Perhaps the biggest complaint from drivers is the fact that the mandate has severely slashed their salaries. Companies pay drivers on a per-mile basis, and the new ELDs do not allow drivers to drive for more than eleven hours a day.

Shippers are now operating with heavy restrictions as compared to the time before the ELD era

Provisions on the ELD mandate states that truck drivers are only allowed to work for 14 hours a day, with only 11 hours allocated to driving time. Although there were existing Hours of Service regulations on each state that regulated Hours of Service, fleet managers, and even their drivers had the freedom to edit logs to make them compliant. It provided flexibility and liberty to drivers concerning their work hours.

The Era of ELDs placed heavy restrictions on this so-called freedom. The ELD comes attached in the vehicle’s engine, which automatically records the driver’s Hours of Service. This way, it will be hard for anyone to disable the device without ripping through the truck’s system.

While AOBRDs do have this function, it displays less information compared to electronic logging devices. It means that changes made to history are less apparent.

On the other hand, modern electronic logging devices display more information, such as adjustments and changes made to the logs.
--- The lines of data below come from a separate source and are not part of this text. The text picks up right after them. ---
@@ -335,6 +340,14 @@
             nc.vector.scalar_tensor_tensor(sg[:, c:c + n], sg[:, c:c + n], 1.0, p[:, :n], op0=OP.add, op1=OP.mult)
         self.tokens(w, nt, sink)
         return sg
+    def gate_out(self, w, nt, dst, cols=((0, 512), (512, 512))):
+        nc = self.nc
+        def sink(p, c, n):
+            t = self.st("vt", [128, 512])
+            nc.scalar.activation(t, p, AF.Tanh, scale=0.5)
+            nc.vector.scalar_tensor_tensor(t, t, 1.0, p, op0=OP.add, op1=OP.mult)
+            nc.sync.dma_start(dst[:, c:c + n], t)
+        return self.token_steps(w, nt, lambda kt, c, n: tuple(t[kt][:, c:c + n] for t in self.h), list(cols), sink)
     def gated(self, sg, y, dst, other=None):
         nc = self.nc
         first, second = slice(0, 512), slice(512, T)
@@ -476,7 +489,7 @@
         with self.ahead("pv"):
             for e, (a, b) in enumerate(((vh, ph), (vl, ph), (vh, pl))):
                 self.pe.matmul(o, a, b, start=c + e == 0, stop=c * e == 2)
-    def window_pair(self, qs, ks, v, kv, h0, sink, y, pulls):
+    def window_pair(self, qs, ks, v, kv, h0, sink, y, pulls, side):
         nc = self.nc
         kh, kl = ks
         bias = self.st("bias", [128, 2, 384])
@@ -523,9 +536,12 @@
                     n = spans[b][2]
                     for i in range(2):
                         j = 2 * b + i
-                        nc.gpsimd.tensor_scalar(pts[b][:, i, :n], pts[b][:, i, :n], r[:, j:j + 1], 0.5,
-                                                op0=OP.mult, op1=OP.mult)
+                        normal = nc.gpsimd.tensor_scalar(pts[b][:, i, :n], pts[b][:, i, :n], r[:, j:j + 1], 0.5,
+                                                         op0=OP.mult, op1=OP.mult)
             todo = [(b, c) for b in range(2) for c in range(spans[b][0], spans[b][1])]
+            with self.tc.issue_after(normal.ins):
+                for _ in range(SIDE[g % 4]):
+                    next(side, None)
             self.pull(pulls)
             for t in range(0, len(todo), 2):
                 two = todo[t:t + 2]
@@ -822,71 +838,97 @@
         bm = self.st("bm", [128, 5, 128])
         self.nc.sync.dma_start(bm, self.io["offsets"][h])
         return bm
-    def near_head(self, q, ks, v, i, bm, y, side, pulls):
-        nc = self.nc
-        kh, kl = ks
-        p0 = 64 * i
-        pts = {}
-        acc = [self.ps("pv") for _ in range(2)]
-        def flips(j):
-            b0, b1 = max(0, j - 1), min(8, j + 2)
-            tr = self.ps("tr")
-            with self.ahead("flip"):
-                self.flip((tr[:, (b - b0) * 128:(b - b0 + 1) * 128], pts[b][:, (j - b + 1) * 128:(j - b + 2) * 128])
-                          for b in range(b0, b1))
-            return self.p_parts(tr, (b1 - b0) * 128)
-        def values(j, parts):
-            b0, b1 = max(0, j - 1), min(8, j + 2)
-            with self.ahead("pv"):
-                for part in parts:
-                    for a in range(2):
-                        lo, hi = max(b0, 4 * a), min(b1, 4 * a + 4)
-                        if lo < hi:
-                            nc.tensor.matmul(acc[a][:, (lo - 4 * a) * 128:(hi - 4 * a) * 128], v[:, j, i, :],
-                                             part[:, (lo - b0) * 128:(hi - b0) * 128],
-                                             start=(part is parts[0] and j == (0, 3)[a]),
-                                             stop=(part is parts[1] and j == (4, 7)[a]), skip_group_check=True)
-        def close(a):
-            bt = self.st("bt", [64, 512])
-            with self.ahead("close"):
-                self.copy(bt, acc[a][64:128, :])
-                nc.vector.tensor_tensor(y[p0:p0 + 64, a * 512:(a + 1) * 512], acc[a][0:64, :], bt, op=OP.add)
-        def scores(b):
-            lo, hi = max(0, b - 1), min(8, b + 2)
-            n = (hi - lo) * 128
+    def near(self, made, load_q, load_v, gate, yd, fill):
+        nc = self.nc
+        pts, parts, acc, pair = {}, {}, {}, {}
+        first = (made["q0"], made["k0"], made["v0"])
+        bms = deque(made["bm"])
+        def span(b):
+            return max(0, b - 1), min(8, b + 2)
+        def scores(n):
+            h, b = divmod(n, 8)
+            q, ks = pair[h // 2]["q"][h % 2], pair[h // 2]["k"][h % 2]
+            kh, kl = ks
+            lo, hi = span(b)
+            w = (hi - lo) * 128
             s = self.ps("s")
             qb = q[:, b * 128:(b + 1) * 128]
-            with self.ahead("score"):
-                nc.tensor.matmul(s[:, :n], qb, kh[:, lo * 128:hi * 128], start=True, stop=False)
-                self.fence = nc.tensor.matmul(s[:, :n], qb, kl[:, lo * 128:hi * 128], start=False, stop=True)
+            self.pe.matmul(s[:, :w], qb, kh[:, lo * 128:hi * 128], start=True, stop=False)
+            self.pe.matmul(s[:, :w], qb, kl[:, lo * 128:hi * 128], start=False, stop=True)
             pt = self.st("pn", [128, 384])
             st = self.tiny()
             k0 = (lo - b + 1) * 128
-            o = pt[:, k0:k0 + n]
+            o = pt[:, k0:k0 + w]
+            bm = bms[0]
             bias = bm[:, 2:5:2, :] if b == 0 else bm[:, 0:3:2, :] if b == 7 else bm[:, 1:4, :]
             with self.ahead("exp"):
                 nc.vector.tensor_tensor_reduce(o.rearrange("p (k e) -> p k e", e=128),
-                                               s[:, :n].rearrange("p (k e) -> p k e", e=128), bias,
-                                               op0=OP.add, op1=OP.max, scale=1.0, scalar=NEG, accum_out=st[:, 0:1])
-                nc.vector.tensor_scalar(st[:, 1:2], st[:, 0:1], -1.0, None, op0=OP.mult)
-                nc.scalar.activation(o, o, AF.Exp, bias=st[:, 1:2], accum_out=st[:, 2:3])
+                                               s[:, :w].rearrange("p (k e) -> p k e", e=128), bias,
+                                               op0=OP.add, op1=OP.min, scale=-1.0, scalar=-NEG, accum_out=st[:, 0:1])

It includes annotations for the changes making it convenient for the authorities to view the complete edit history of the records, thus reducing the chances of cheating.

The penalties and fines for violating the ELD mandate make it even more restrictive. Out-Of-Service or OOS is a term used when a driver received a penalty for not using an ELD. When drivers violate specific regulations, the authority places them in an OOS status for at least 10 hours, which means the driver is no longer allowed to continue the trip.

The era Of ELDs reduced shippers’ operation costs

Contrary to common belief, The ELD mandate reduced Shippers Operation Costs in several aspects. The shipping industry was focused more on the initial costs of transitioning from paper logs or AOBRDs to the modern electronic logging devices and the fines and penalties associated with violations of the ELD mandate. Some overlooked its benefits in the long run.

The new ELD mandate comes with additional costs when purchasing modern electronic devices. However, it is not costly to be ELD compliant. The expensive costs begin when you violate the regulations of the mandate, which forces everyone to adhere, considering that the primary purpose of the rule is to keep roads safe.

Violations of the ELD mandate can cost anywhere from $1,000 to $10,000. Additionally, having drivers in OOS status costs the company a hefty amount of revenue. A revenue loss of around $300 per day will apply when a driver is out-of-service.

ELD compliant companies significantly reduced their insurance costs. Considering that electronic logging devices increase fleet safety, insurance companies are now offering lower insurance premiums to shipping companies. Most insurance companies are now considering ELD records when determining insurance rates.

Aside from reducing insurance costs, shipping companies have also lowered costs in administrative operations. IFTA calculations, for instance, previously required a lot of resources to be diverted to this annual process, but with electronic logging devices, IFTA reports are now automatically computed.

How the ELD mandate affected shippers in general

The shipping industry and most especially their drivers initially had many complaints with the ELD mandate. Most of their claims arose from the costs and inconveniences coupled with the regulations. Advocates of the new rule said, however, that these protestors failed to consider how the benefits outweigh the costs.

Now that the ELD era has begun, it is more evident that using ELDs and following regulations has many advantages. Apart from keeping the roads safe for drivers, the mandate has significantly optimized work, which in turn reduced operational costs and contributed to safer roads.